» **What to produce**: Every entry must appear in the answer exactly as written.

[Collection entries]
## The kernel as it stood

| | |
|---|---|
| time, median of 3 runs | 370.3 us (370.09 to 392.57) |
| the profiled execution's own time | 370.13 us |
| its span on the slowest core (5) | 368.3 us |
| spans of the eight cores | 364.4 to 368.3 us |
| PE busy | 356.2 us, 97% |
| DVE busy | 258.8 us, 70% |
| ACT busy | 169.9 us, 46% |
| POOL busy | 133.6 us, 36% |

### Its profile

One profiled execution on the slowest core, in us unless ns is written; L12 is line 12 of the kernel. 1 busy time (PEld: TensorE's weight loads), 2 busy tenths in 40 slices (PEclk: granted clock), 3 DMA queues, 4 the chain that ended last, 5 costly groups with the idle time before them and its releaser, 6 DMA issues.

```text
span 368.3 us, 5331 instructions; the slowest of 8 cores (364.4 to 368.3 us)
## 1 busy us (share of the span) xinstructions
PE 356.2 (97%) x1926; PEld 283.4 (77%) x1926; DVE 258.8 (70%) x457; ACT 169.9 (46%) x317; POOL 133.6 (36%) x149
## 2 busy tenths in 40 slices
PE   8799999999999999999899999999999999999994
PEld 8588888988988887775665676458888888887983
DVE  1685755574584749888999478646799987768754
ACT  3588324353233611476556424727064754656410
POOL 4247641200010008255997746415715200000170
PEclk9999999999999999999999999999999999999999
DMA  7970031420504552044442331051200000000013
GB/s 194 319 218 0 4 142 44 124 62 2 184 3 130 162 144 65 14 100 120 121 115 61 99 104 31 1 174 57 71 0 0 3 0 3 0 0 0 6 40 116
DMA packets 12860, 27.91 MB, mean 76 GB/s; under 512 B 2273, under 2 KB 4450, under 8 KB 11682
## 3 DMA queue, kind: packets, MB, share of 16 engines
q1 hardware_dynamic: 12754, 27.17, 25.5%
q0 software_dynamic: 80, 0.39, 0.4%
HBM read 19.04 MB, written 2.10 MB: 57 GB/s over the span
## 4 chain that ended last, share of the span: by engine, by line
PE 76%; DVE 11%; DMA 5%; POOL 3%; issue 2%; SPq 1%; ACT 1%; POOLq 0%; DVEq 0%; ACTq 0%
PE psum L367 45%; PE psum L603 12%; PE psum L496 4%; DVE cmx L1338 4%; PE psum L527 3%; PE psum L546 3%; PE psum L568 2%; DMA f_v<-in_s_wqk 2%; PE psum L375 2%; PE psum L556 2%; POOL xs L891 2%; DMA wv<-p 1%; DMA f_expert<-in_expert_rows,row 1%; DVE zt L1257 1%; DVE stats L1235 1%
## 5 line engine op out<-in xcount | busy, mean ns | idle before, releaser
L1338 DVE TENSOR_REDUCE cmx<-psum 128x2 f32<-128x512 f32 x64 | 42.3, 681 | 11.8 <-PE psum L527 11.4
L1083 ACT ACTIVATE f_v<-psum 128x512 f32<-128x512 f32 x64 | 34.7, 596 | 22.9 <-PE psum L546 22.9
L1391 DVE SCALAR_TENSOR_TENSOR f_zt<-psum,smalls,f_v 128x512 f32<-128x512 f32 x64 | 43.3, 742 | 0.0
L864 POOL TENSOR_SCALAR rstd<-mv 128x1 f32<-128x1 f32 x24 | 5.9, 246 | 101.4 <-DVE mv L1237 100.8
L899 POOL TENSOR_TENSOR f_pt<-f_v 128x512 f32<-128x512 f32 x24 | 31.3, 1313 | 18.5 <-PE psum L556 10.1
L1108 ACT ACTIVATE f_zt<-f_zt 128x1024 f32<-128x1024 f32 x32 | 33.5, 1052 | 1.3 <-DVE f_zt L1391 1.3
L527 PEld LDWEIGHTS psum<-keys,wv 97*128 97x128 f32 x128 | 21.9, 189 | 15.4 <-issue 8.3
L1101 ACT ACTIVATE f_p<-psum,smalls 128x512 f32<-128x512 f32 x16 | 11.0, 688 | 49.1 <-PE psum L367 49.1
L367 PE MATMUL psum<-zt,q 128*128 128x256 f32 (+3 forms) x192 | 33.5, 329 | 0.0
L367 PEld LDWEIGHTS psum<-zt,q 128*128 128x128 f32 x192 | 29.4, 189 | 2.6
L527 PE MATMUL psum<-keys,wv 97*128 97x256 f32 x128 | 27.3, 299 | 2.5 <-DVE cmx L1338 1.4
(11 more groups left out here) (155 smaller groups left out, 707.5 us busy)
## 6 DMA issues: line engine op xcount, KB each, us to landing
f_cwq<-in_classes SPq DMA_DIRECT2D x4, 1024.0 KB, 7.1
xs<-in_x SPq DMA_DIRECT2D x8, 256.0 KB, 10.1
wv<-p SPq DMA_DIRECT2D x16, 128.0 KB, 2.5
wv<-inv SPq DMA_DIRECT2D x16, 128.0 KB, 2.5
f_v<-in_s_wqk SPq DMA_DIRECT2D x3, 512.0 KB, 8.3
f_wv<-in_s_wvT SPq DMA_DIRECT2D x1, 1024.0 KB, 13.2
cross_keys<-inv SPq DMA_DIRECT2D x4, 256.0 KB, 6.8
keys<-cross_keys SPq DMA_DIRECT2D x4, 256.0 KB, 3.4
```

» **Answer to this exercise**:
## The kernel as it stood

| | |
|---|---|
| time, median of 3 runs | 370.3 us (370.09 to 392.57) |
| the profiled execution's own time | 370.13 us |
| its span on the slowest core (5) | 368.3 us |
| spans of the eight cores | 364.4 to 368.3 us |
| PE busy | 356.2 us, 97% |
| DVE busy | 258.8 us, 70% |
| ACT busy | 169.9 us, 46% |
| POOL busy | 133.6 us, 36% |

### Its profile

One profiled execution on the slowest core, in us unless ns is written; L12 is line 12 of the kernel. 1 busy time (PEld: TensorE's weight loads), 2 busy tenths in 40 slices (PEclk: granted clock), 3 DMA queues, 4 the chain that ended last, 5 costly groups with the idle time before them and its releaser, 6 DMA issues.

```text
span 368.3 us, 5331 instructions; the slowest of 8 cores (364.4 to 368.3 us)
## 1 busy us (share of the span) xinstructions
PE 356.2 (97%) x1926; PEld 283.4 (77%) x1926; DVE 258.8 (70%) x457; ACT 169.9 (46%) x317; POOL 133.6 (36%) x149
## 2 busy tenths in 40 slices
PE   8799999999999999999899999999999999999994
PEld 8588888988988887775665676458888888887983
DVE  1685755574584749888999478646799987768754
ACT  3588324353233611476556424727064754656410
POOL 4247641200010008255997746415715200000170
PEclk9999999999999999999999999999999999999999
DMA  7970031420504552044442331051200000000013
GB/s 194 319 218 0 4 142 44 124 62 2 184 3 130 162 144 65 14 100 120 121 115 61 99 104 31 1 174 57 71 0 0 3 0 3 0 0 0 6 40 116
DMA packets 12860, 27.91 MB, mean 76 GB/s; under 512 B 2273, under 2 KB 4450, under 8 KB 11682
## 3 DMA queue, kind: packets, MB, share of 16 engines
q1 hardware_dynamic: 12754, 27.17, 25.5%
q0 software_dynamic: 80, 0.39, 0.4%
HBM read 19.04 MB, written 2.10 MB: 57 GB/s over the span
## 4 chain that ended last, share of the span: by engine, by line
PE 76%; DVE 11%; DMA 5%; POOL 3%; issue 2%; SPq 1%; ACT 1%; POOLq 0%; DVEq 0%; ACTq 0%
PE psum L367 45%; PE psum L603 12%; PE psum L496 4%; DVE cmx L1338 4%; PE psum L527 3%; PE psum L546 3%; PE psum L568 2%; DMA f_v<-in_s_wqk 2%; PE psum L375 2%; PE psum L556 2%; POOL xs L891 2%; DMA wv<-p 1%; DMA f_expert<-in_expert_rows,row 1%; DVE zt L1257 1%; DVE stats L1235 1%
## 5 line engine op out<-in xcount | busy, mean ns | idle before, releaser
L1338 DVE TENSOR_REDUCE cmx<-psum 128x2 f32<-128x512 f32 x64 | 42.3, 681 | 11.8 <-PE psum L527 11.4
L1083 ACT ACTIVATE f_v<-psum 128x512 f32<-128x512 f32 x64 | 34.7, 596 | 22.9 <-PE psum L546 22.9
L1391 DVE SCALAR_TENSOR_TENSOR f_zt<-psum,smalls,f_v 128x512 f32<-128x512 f32 x64 | 43.3, 742 | 0.0
L864 POOL TENSOR_SCALAR rstd<-mv 128x1 f32<-128x1 f32 x24 | 5.9, 246 | 101.4 <-DVE mv L1237 100.8
L899 POOL TENSOR_TENSOR f_pt<-f_v 128x512 f32<-128x512 f32 x24 | 31.3, 1313 | 18.5 <-PE psum L556 10.1
L1108 ACT ACTIVATE f_zt<-f_zt 128x1024 f32<-128x1024 f32 x32 | 33.5, 1052 | 1.3 <-DVE f_zt L1391 1.3
L527 PEld LDWEIGHTS psum<-keys,wv 97*128 97x128 f32 x128 | 21.9, 189 | 15.4 <-issue 8.3
L1101 ACT ACTIVATE f_p<-psum,smalls 128x512 f32<-128x512 f32 x16 | 11.0, 688 | 49.1 <-PE psum L367 49.1
L367 PE MATMUL psum<-zt,q 128*128 128x256 f32 (+3 forms) x192 | 33.5, 329 | 0.0
L367 PEld LDWEIGHTS psum<-zt,q 128*128 128x128 f32 x192 | 29.4, 189 | 2.6
L527 PE MATMUL psum<-keys,wv 97*128 97x256 f32 x128 | 27.3, 299 | 2.5 <-DVE cmx L1338 1.4
(11 more groups left out here) (155 smaller groups left out, 707.5 us busy)
## 6 DMA issues: line engine op xcount, KB each, us to landing
f_cwq<-in_classes SPq DMA_DIRECT2D x4, 1024.0 KB, 7.1
xs<-in_x SPq DMA_DIRECT2D x8, 256.0 KB, 10.1
wv<-p SPq DMA_DIRECT2D x16, 128.0 KB, 2.5
wv<-inv SPq DMA_DIRECT2D x16, 128.0 KB, 2.5
f_v<-in_s_wqk SPq DMA_DIRECT2D x3, 512.0 KB, 8.3
f_wv<-in_s_wvT SPq DMA_DIRECT2D x1, 1024.0 KB, 13.2
cross_keys<-inv SPq DMA_DIRECT2D x4, 256.0 KB, 6.8
keys<-cross_keys SPq DMA_DIRECT2D x4, 256.0 KB, 3.4
```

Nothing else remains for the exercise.